Large language models (LLMs) like GPT, Claude or Llama were trained on trillions of words — but they know nothing about your business's price list, product details or internal procedures. RAG (Retrieval-Augmented Generation) is the technology that closes that gap. In this post we explain RAG in plain language, why it's essential for modern AI assistants, and how it's deployed.
Sorun: AI sizin verinizi bilmez
When you ask an LLM "What's the price of Product X?", if the model didn't see that info in its training data, two things can happen: (1) it says "I don't know" (acceptable), or (2) it guesses and gives a wrong answer (hallucination — disaster). Hallucination is the biggest fear in enterprise AI deployment.
The solution: not "feeding" the model your data, but providing it on demand
The obvious solution: "let's train the model on our data". That approach (fine-tuning) is expensive, slow and has to be repeated with every data update. RAG's approach is entirely different: the model isn't trained — your data is fetched on demand and used to generate the answer.
How does RAG work?
RAG works in two stages. Stage 1 — Indexing (preparing the data you upload for the system): Your documents (PDFs, web pages, Excel files) are split into small chunks. Each chunk is converted into a mathematical "vector" (a representation of meaning). These vectors are stored in a database for fast retrieval. Stage 2 — Retrieval + Generation (when a user asks a question): The question is also converted to a vector. The most relevant documents are found in the database (retrieval). Those documents are given to the AI model as context for generating the answer (generation). The model no longer has to guess — it looks at your data.

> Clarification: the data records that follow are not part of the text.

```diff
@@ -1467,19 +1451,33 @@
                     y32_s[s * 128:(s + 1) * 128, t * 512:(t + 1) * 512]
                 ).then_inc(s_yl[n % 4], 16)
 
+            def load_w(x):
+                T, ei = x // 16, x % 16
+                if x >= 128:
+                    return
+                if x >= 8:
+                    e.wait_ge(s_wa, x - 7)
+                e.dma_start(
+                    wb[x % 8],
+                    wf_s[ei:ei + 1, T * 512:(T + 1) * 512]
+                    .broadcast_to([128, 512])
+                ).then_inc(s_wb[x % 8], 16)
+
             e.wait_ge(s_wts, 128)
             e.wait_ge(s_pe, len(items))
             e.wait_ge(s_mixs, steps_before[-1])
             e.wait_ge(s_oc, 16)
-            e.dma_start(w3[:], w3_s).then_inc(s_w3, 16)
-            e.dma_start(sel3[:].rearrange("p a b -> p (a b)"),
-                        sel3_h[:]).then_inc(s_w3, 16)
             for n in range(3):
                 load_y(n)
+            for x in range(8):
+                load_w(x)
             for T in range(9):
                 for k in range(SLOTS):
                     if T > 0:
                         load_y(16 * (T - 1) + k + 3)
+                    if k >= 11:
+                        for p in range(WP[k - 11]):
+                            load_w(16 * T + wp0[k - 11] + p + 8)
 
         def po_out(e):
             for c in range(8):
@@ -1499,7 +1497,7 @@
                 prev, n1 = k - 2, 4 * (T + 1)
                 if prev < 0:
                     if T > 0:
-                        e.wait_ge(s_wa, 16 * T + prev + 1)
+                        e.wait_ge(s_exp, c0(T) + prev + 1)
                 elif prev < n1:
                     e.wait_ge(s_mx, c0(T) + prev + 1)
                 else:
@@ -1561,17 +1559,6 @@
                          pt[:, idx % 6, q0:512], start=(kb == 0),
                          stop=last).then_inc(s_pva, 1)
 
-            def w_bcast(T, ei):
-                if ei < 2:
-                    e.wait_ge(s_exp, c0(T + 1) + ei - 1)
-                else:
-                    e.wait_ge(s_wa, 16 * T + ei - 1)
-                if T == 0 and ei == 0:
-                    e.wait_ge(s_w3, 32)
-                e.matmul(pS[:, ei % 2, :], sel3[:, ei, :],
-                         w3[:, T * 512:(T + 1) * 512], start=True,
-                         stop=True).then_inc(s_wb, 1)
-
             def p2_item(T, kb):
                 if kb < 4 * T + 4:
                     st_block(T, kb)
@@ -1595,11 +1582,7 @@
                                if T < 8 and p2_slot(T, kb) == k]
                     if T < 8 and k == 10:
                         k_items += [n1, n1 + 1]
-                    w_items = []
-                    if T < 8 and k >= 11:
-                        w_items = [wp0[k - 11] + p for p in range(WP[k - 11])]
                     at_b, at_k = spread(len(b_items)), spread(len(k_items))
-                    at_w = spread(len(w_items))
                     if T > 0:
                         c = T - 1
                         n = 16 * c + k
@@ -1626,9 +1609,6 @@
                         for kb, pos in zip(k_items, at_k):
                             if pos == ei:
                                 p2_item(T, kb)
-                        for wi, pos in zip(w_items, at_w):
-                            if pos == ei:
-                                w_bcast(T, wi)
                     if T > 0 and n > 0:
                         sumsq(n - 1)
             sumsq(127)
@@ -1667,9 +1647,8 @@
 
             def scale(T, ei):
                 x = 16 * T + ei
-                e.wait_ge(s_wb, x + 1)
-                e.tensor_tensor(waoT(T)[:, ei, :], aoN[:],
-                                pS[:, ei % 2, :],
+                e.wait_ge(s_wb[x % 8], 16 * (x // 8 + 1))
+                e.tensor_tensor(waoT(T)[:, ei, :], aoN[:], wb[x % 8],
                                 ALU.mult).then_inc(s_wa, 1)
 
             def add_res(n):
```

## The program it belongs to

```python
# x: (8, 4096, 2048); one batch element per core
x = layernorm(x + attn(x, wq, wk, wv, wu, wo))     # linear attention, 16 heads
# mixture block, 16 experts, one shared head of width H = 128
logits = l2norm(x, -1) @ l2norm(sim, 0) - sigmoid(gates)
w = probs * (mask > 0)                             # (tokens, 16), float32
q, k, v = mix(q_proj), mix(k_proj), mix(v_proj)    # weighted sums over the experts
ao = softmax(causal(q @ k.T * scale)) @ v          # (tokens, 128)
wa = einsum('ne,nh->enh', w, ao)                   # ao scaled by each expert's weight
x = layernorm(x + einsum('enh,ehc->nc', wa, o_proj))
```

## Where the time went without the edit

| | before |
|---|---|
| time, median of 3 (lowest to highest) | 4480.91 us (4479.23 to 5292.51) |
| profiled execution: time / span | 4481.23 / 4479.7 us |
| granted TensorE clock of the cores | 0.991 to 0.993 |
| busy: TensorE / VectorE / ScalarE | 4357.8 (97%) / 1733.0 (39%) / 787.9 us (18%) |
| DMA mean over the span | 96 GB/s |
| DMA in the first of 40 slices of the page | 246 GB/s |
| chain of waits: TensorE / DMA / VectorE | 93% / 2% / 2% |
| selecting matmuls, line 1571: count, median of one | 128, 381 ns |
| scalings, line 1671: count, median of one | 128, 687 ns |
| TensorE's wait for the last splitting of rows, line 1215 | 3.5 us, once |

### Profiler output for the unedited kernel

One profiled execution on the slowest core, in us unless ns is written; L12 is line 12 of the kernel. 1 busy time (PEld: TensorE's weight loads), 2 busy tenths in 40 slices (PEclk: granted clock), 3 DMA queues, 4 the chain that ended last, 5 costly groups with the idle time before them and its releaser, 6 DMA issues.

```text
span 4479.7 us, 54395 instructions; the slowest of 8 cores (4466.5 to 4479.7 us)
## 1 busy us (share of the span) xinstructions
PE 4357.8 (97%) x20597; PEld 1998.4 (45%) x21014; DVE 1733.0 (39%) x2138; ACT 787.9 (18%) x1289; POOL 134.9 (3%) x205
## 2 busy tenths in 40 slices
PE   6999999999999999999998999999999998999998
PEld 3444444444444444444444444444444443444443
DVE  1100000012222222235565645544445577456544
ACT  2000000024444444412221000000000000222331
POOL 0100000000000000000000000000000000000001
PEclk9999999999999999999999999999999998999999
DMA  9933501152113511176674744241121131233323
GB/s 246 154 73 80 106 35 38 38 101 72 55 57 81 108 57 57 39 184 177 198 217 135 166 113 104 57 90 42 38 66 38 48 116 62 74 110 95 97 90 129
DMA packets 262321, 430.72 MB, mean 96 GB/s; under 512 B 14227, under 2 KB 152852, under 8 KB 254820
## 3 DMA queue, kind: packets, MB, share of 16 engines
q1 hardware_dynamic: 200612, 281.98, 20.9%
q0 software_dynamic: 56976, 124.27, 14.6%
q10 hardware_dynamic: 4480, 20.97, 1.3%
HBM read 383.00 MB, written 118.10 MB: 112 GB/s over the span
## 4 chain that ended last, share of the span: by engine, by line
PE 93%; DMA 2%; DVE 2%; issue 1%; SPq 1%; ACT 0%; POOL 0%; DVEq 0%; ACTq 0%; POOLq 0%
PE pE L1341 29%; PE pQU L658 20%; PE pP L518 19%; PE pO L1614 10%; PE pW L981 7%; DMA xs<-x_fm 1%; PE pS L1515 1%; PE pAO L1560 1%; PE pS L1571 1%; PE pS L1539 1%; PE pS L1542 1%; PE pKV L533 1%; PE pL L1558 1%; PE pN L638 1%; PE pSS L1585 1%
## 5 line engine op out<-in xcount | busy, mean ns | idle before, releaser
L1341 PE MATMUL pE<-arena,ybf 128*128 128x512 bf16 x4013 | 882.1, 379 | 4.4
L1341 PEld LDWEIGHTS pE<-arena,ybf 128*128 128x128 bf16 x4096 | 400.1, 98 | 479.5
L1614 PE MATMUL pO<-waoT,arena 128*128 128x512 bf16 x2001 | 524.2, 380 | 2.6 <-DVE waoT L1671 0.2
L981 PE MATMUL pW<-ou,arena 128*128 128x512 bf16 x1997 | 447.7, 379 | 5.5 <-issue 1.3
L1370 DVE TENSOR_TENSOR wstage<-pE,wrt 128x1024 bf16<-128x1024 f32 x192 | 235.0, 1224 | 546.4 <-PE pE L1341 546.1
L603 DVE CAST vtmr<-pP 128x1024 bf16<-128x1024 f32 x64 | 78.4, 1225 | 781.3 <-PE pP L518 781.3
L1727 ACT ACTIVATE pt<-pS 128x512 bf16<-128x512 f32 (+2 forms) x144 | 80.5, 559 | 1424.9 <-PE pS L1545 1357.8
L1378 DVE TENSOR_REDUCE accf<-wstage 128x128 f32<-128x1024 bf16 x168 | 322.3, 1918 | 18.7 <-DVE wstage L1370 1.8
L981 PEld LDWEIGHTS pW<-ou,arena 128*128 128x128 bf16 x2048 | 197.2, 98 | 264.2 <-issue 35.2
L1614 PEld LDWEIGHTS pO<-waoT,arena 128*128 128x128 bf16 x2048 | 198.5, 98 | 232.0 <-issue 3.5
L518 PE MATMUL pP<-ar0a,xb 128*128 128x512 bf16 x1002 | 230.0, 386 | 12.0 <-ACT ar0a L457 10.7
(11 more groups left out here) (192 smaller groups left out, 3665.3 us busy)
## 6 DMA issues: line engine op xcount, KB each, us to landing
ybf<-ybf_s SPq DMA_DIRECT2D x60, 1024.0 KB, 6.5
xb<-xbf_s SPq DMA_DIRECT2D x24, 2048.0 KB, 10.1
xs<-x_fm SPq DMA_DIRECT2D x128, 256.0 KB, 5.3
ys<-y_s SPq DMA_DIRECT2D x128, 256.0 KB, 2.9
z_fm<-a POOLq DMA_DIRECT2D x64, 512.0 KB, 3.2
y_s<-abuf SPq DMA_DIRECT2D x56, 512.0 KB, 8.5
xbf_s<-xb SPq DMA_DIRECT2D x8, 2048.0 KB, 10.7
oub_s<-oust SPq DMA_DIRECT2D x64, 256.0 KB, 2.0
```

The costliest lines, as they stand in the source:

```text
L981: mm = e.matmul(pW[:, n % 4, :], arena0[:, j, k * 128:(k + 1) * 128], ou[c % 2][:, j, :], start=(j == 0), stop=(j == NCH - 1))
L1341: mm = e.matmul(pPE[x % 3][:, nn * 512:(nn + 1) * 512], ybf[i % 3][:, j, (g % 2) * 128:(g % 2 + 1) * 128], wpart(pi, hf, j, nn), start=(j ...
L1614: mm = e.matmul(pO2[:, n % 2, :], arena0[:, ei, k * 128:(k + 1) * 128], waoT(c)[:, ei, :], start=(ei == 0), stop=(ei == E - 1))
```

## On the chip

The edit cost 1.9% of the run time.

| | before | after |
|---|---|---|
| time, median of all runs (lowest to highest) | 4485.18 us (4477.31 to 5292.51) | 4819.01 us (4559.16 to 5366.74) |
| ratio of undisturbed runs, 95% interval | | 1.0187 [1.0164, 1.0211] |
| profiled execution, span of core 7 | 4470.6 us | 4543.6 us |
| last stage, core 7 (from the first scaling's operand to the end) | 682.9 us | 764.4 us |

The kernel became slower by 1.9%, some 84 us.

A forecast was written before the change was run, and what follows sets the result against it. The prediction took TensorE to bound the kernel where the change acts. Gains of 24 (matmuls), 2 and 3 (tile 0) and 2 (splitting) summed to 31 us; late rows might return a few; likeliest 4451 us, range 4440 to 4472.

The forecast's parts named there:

The concrete benefit of RAG
A customer asks "Do you have Product X?" Without RAG: the AI guesses (might say yes, might say no, could even invent a product). With RAG: the system pulls the relevant page from the product catalog, the AI reads it and answers "Yes we do, it's 250 TL, in stock." An accurate, provable, auditable answer.

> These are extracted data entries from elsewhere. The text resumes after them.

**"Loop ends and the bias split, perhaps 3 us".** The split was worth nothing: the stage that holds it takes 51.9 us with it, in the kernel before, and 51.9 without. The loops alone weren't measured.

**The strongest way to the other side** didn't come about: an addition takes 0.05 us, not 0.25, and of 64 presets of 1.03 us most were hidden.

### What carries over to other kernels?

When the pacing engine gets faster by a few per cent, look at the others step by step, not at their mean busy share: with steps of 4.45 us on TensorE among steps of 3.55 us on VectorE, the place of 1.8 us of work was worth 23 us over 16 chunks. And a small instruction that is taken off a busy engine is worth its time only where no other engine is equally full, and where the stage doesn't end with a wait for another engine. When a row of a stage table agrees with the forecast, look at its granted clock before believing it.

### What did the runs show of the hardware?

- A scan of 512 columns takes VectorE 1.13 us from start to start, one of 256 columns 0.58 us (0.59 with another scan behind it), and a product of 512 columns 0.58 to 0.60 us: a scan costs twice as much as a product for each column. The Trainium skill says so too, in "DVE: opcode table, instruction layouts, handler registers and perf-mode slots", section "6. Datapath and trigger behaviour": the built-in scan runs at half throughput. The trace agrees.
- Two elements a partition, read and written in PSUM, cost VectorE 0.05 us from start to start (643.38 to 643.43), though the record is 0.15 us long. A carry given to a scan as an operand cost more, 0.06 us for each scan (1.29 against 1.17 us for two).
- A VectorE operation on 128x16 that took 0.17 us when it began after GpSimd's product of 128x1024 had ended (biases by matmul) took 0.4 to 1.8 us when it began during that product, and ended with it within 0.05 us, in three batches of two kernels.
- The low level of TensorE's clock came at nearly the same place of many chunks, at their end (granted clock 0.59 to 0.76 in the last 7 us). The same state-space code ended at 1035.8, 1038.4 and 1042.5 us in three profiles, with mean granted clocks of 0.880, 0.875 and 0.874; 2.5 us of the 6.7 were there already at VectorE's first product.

Hangi veriler RAG'a uygun?
Data types you can upload in practice: product catalogs (Excel, CSV, web), FAQ documents, user manuals, price lists, service descriptions, legal documents (privacy, terms), internal procedures. Format usually doesn't matter — modern RAG systems handle PDF, Word, web pages and even video transcripts.
RAG's limitations
RAG isn't magic. (1) Data quality is critical — contradictory or outdated documents produce contradictory answers. (2) Very large documents (thousands of pages) require chunking strategies. (3) Extraction is weak on document-heavy visuals or tables. (4) Semantic ambiguity: if "refund" means different things in different documents, confusion can result.
RAG in modern AI assistant platforms
Modular platforms like Morfoz set up RAG automatically in the background. Your job: upload your documents (drag and drop). The system chunks, indexes and prepares them on its own. When you upload a new document, it updates automatically. Technical setup, vector database management, embedding model selection — all automatic.

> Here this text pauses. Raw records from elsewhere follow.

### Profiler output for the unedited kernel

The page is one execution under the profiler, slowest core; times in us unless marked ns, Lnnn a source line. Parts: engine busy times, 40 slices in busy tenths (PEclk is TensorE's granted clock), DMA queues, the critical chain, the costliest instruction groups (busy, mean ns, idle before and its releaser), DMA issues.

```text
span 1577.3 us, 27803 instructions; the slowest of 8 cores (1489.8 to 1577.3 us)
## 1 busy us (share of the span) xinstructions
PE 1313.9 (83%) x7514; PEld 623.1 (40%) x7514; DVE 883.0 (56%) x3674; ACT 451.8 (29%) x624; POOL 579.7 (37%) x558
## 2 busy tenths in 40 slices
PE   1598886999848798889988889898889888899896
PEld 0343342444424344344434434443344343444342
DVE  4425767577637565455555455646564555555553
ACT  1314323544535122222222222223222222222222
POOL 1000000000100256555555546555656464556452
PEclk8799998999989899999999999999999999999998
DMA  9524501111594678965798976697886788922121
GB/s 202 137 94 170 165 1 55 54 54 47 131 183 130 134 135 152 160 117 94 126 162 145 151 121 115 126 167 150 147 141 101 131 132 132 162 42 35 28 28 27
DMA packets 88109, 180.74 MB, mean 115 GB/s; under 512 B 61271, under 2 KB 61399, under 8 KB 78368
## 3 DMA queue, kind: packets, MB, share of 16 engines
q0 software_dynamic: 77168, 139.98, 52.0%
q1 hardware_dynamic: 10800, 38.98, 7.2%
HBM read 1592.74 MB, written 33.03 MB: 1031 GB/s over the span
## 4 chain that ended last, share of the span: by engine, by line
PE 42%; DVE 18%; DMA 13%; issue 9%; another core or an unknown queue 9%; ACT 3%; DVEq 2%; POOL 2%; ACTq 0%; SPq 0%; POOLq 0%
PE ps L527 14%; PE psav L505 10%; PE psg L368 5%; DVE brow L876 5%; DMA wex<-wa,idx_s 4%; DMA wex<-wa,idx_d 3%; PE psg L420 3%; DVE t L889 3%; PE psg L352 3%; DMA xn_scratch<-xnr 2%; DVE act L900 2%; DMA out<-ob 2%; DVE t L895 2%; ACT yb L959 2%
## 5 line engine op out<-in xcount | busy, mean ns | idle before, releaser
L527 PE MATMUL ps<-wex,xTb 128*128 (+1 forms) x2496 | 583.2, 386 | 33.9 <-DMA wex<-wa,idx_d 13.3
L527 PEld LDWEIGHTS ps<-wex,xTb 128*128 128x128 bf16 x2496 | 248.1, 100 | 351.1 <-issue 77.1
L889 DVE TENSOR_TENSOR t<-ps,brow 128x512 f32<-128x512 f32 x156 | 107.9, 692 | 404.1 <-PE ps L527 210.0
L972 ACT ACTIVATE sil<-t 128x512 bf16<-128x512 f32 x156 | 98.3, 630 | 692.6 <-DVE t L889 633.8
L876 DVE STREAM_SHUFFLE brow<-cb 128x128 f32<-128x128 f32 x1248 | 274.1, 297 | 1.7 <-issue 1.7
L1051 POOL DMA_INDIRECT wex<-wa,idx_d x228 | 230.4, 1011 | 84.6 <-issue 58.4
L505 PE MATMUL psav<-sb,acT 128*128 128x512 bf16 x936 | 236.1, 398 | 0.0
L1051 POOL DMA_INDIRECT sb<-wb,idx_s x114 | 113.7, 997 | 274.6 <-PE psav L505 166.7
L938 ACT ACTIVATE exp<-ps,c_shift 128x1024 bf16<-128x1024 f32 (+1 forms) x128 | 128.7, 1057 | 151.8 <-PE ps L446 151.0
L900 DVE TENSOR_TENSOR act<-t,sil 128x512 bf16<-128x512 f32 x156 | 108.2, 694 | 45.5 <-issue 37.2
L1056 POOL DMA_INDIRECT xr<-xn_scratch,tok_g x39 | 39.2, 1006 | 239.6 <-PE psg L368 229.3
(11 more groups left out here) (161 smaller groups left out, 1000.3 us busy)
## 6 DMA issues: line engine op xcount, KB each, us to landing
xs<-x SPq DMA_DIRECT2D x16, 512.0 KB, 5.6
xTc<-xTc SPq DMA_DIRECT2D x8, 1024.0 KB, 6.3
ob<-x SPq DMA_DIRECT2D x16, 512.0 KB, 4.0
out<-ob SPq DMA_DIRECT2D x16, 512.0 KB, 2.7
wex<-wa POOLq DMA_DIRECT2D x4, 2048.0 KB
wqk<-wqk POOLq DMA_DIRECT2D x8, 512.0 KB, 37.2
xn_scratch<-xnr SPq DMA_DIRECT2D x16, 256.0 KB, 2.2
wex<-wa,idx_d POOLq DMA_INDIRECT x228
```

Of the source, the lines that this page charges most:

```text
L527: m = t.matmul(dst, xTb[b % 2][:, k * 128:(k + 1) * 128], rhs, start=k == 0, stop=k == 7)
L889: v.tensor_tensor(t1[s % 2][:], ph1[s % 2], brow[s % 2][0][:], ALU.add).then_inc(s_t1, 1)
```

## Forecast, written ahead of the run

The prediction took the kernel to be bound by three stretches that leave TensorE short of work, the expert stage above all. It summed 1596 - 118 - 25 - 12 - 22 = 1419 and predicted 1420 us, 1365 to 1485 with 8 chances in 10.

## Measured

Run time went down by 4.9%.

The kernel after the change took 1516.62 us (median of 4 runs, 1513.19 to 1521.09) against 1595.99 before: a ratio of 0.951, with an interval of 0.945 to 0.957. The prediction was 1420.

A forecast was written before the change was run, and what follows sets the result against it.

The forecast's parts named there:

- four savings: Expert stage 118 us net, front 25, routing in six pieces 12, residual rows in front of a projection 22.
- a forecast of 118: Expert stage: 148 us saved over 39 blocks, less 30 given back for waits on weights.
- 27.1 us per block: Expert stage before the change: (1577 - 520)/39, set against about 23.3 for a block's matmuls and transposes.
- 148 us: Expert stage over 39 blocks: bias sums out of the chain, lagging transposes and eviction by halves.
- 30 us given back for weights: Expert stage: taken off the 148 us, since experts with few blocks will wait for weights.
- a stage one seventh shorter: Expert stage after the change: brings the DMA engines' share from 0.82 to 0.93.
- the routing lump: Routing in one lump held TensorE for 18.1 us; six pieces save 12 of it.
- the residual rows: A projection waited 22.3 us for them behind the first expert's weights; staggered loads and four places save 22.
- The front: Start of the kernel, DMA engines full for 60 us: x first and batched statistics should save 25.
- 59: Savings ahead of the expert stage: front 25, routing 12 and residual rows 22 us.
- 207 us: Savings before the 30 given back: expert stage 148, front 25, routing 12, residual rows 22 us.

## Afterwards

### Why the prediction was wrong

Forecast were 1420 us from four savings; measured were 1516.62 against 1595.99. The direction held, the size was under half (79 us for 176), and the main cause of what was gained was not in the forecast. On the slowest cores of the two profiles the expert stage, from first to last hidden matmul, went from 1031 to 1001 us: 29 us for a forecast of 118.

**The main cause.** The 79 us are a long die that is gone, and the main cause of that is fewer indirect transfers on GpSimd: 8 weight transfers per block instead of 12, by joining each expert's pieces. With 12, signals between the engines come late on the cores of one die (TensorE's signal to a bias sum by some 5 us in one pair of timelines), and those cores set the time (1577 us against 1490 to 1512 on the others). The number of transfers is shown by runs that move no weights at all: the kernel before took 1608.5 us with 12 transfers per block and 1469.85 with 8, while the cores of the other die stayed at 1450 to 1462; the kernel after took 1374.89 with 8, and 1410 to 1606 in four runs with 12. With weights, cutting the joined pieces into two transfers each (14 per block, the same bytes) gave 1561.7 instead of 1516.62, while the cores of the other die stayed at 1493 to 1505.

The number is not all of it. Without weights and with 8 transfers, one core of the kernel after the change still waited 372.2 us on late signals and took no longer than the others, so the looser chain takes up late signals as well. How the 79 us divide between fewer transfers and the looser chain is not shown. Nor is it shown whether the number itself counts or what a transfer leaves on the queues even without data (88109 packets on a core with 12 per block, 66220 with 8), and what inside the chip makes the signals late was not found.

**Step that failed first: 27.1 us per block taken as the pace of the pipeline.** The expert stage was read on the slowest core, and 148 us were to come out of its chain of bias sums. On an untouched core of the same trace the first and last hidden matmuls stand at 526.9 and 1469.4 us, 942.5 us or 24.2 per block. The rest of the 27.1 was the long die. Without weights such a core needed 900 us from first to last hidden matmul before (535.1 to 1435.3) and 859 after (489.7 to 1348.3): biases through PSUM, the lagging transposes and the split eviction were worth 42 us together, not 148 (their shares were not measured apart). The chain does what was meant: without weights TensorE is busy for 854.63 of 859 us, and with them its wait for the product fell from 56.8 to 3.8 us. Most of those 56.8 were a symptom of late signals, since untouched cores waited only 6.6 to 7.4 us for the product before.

Keeping the knowledge base alive
Most common mistake: setting up the knowledge base once and forgetting it. Prices change, products are added, procedures update. The AI only learns these changes if you update the knowledge base. Best practice: connect the knowledge base to your CRM/ERP via webhook — changes flow automatically. At a minimum, run a weekly update routine.
Conclusion
RAG transforms your AI assistant from "someone who can chat about general knowledge" into "a professional who knows your business." It dramatically reduces hallucination risk, raises accuracy and moves AI deployment to enterprise grade. If you're building a modern AI assistant, don't even evaluate a platform without RAG.